Statistics and Data Science¶
This is the start of a book for a graduate-level course at NYU Physics titled Statistics and Data Science.
Here are some of the objectives of this course:
Learn essential concepts of probability
Become familiar with how intuitive notions of probability are connected to formal foundations.
Overcome barriers presented by unfamiliar notation and terminology.
Internalize the transformation properties of distributions, the likelihood function, and other probabilistic objects.
Understand the differences between Bayesian and Frequentist approaches, particularly in the context of physical theories.
Connect these concepts to modern data science tools and techniques like the scientific python ecosystem and automatic differentiation.
Learn essential concepts of statistics
Learn classical statistical procedures: point estimates, goodness of fit tests, hypothesis tests, confidence intervals and credible intervals.
Become familiar with statistical decision theory
Recognize probabilistic programs as statistical models
Become familiar with the computational challenges found in statistical inference and techniques developed to overcome them.

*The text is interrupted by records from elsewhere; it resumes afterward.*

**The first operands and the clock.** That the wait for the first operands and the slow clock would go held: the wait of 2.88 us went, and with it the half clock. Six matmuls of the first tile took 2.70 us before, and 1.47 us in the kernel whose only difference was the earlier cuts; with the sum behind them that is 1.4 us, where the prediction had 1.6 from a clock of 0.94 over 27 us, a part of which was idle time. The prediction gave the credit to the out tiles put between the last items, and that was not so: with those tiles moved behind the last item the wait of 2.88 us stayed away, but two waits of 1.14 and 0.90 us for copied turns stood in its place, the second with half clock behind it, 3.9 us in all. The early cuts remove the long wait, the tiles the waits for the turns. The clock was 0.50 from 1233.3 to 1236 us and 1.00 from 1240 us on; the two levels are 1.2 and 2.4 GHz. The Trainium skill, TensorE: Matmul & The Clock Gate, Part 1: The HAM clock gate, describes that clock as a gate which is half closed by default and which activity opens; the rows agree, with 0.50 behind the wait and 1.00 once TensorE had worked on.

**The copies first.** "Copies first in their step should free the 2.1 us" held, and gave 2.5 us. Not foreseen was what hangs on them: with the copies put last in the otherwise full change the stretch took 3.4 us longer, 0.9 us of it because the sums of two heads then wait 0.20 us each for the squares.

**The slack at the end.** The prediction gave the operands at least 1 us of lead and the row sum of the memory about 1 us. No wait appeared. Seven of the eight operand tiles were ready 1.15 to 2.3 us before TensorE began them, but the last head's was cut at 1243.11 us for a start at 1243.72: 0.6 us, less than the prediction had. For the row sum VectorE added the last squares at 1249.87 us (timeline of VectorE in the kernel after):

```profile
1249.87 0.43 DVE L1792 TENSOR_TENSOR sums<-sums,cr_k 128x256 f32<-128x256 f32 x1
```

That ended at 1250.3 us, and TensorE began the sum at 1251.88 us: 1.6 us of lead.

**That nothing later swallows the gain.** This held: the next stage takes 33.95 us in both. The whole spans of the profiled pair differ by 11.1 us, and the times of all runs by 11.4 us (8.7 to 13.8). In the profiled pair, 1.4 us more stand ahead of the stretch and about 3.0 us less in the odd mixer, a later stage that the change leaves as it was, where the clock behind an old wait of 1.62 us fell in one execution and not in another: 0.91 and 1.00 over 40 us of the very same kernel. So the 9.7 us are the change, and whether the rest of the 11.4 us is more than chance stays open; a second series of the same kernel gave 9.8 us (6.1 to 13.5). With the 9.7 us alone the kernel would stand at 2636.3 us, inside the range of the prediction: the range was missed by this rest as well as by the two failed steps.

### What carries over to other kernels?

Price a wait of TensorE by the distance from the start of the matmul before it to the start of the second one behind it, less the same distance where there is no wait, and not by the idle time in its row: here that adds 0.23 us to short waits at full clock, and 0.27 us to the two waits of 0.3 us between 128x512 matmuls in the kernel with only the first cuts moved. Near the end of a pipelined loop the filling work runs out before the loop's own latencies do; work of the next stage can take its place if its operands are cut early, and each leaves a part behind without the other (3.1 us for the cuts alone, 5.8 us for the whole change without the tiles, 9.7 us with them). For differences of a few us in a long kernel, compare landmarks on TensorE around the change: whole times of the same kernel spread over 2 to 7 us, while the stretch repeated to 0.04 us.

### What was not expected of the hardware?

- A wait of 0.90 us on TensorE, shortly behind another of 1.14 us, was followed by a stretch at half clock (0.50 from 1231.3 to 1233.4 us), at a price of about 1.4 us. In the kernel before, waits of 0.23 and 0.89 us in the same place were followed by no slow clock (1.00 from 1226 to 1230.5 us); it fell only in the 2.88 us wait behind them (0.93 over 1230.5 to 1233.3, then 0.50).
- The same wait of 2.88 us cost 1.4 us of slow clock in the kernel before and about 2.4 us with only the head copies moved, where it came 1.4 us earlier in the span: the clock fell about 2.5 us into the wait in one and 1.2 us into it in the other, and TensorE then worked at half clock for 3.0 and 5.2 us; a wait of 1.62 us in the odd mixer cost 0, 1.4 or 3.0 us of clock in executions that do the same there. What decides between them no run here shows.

Understand the difference between statistical associations and causal inference
Learn essential concepts of software and computing
Become familiar with the scientific python ecosystem
Become familiar with software testing via use of nbgrader
Become familiar with automatic differentiation & differentiable programming
Become familiar with probabilistic programming
Learn essential concepts of machine learning
Become familiar with core tasks such as classification and regression
Understand the notion of generalization
Understand the role of regularization and inductive bias
Become familiar with the taxonomy of different types of models found in machine learning: linear models, kernel methods, neural networks, deep learning
Become familiar with the interplay of model, data, and learning (optimization) algorithms
Touch on different learning settings: supervised learning, unsupervised learning, reinforcement learning
Learn essential concepts of data science
Understand how data science connects to the topics above
Gain confidence in using scientific python and modern data science tools to analyze real data
Warning
Please note that the class website is under active development, and content will be added throughout the duration of the course.
Tip
If you would like to audit this class, email Prof. Cranmer (kyle.cranmer at nyu ) with your NYU netID
Note
In approaching this book I am torn between different styles. I like very much the atomic nature of Quantum Field Theory by Mark Srednicki as it is readable and a useful reference without too much narrative. On the other hand, I want to blend together the hands-on coding elements with fundamental concepts, and I am inspired by the book Functional Differential Geometry by Gerald Jay Sussman and Jack Wisdom.